Monday, January 12, 2004

Top Shiite cleric Sistani continues to demand elections: "Iraq's most revered Shi'ite leader insisted Sunday that democratic elections must he held within months... Officials from the U.S.-appointed Governing Council went to the Shi'ite Muslim city of Najaf Sunday to meet Ayatollah Ali al-Sistani and try to persuade him to back the U.S. plan... Sistani wants the transitional assembly to be directly elected, and is not backing down from his stance."
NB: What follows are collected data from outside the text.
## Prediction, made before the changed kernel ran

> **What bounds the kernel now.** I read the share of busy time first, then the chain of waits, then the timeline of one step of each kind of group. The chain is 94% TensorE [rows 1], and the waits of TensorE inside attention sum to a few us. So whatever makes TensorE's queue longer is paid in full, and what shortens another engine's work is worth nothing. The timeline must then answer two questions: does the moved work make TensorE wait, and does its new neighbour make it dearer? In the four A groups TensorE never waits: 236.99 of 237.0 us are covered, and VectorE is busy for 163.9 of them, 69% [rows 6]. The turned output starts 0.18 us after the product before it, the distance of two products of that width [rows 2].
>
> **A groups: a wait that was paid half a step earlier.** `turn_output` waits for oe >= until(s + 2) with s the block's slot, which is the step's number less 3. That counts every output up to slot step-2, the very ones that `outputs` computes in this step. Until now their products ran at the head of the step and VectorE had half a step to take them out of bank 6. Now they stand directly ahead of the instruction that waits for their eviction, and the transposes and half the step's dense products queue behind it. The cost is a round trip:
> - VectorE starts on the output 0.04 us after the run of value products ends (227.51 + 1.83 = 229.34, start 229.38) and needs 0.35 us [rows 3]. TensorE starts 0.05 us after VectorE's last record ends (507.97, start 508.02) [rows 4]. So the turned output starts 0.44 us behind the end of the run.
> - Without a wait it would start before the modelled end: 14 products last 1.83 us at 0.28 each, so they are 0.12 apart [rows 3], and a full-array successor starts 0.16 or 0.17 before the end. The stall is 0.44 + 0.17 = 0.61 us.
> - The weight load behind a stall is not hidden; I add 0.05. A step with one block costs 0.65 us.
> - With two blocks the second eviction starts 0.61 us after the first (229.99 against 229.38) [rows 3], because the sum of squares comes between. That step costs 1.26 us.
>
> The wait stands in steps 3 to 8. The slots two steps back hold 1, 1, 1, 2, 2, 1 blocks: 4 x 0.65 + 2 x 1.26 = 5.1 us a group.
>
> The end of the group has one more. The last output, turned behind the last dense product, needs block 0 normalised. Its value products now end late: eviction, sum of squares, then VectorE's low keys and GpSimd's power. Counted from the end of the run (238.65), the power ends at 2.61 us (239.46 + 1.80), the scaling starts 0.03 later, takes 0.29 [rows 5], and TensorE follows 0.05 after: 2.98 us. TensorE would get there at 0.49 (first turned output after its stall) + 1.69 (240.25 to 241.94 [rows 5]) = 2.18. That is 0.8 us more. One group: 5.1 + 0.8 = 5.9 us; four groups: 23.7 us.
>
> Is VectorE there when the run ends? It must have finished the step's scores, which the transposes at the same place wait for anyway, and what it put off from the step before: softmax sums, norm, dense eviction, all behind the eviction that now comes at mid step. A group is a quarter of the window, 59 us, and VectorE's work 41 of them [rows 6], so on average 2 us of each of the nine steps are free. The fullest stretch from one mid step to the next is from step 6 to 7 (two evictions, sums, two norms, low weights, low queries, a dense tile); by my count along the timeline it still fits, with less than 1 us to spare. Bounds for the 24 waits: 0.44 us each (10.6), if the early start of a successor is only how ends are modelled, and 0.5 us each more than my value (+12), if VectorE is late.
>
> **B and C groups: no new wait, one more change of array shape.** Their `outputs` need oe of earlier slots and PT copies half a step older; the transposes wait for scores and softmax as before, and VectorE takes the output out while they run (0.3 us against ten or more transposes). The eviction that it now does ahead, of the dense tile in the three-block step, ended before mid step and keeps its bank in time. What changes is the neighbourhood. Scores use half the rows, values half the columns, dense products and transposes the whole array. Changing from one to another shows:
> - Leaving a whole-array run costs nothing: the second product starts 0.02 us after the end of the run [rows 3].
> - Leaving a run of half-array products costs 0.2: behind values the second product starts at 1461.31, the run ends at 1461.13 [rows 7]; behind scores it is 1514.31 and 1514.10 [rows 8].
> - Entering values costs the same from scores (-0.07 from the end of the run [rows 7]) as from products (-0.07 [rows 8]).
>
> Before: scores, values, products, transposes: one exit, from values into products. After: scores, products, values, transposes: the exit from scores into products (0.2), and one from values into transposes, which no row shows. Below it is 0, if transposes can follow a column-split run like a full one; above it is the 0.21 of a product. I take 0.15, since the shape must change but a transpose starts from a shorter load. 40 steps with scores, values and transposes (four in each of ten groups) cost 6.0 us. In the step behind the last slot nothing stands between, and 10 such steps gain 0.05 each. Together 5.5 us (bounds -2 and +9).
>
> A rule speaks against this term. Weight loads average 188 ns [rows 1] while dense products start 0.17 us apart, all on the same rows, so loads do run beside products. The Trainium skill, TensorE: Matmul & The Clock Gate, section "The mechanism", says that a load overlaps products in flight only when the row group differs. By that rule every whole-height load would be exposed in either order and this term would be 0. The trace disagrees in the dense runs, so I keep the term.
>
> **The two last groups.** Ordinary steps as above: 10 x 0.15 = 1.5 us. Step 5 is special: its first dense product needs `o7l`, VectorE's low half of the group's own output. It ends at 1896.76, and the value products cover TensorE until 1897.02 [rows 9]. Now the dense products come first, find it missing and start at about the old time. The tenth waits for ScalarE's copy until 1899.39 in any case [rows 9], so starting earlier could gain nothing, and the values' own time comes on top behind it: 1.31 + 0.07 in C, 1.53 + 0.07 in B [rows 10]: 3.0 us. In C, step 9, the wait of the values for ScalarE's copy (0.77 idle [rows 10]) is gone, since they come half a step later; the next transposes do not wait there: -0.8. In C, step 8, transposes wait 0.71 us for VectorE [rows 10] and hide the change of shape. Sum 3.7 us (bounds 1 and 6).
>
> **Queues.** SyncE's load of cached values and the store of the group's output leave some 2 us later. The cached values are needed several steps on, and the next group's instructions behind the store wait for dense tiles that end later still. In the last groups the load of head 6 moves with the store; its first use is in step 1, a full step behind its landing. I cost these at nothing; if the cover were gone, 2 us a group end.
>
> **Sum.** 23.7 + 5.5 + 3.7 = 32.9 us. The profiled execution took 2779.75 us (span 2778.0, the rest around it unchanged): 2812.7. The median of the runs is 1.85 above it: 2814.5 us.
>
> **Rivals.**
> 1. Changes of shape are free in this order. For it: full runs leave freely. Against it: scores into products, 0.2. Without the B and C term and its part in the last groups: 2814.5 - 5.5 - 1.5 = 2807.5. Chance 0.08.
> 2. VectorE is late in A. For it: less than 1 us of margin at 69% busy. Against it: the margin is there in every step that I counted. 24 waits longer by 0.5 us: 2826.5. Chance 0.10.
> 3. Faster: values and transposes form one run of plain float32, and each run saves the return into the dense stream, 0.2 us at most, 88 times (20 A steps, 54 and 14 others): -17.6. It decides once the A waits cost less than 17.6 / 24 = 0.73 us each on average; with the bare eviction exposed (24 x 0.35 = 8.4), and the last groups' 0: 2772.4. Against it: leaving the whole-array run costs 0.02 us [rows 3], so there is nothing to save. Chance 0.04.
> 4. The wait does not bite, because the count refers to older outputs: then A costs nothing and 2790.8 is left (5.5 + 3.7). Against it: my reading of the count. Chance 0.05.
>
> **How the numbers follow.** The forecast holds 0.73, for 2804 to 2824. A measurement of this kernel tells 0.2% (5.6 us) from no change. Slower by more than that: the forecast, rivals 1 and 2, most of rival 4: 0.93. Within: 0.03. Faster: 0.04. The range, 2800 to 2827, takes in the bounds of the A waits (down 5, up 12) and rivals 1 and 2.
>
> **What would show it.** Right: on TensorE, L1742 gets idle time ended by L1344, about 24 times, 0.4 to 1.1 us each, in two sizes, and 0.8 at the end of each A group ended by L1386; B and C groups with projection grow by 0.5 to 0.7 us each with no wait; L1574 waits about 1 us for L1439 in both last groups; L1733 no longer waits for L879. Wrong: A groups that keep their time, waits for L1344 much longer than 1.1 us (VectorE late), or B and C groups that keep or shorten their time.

"The ideal mechanism for this is elections which a number of experts confirm can be held within coming months with an acceptable degree of credibility and transparency," Sistani's office quoted him as telling the Governing Council delegation. "If the transitional assembly is formed by a mechanism that doesn't have the necessary legitimacy then it wouldn't be possible for the government to perform a useful function...New problems will arise as a result of this that will only worsen the tensions in the political and security situation."

If the insurgency continues the US may be forced to accept the demands for democracy and autonomy being made by the Shiites and the Kurds. This may be the best possible chance of Iraq actually achieving democracy and decentralisation. But the tensions arises at the point that insofar as the Iraqis regain independence and democracy, the main US objectives, US military bases and control of the oil industry and economy, are placed at risk.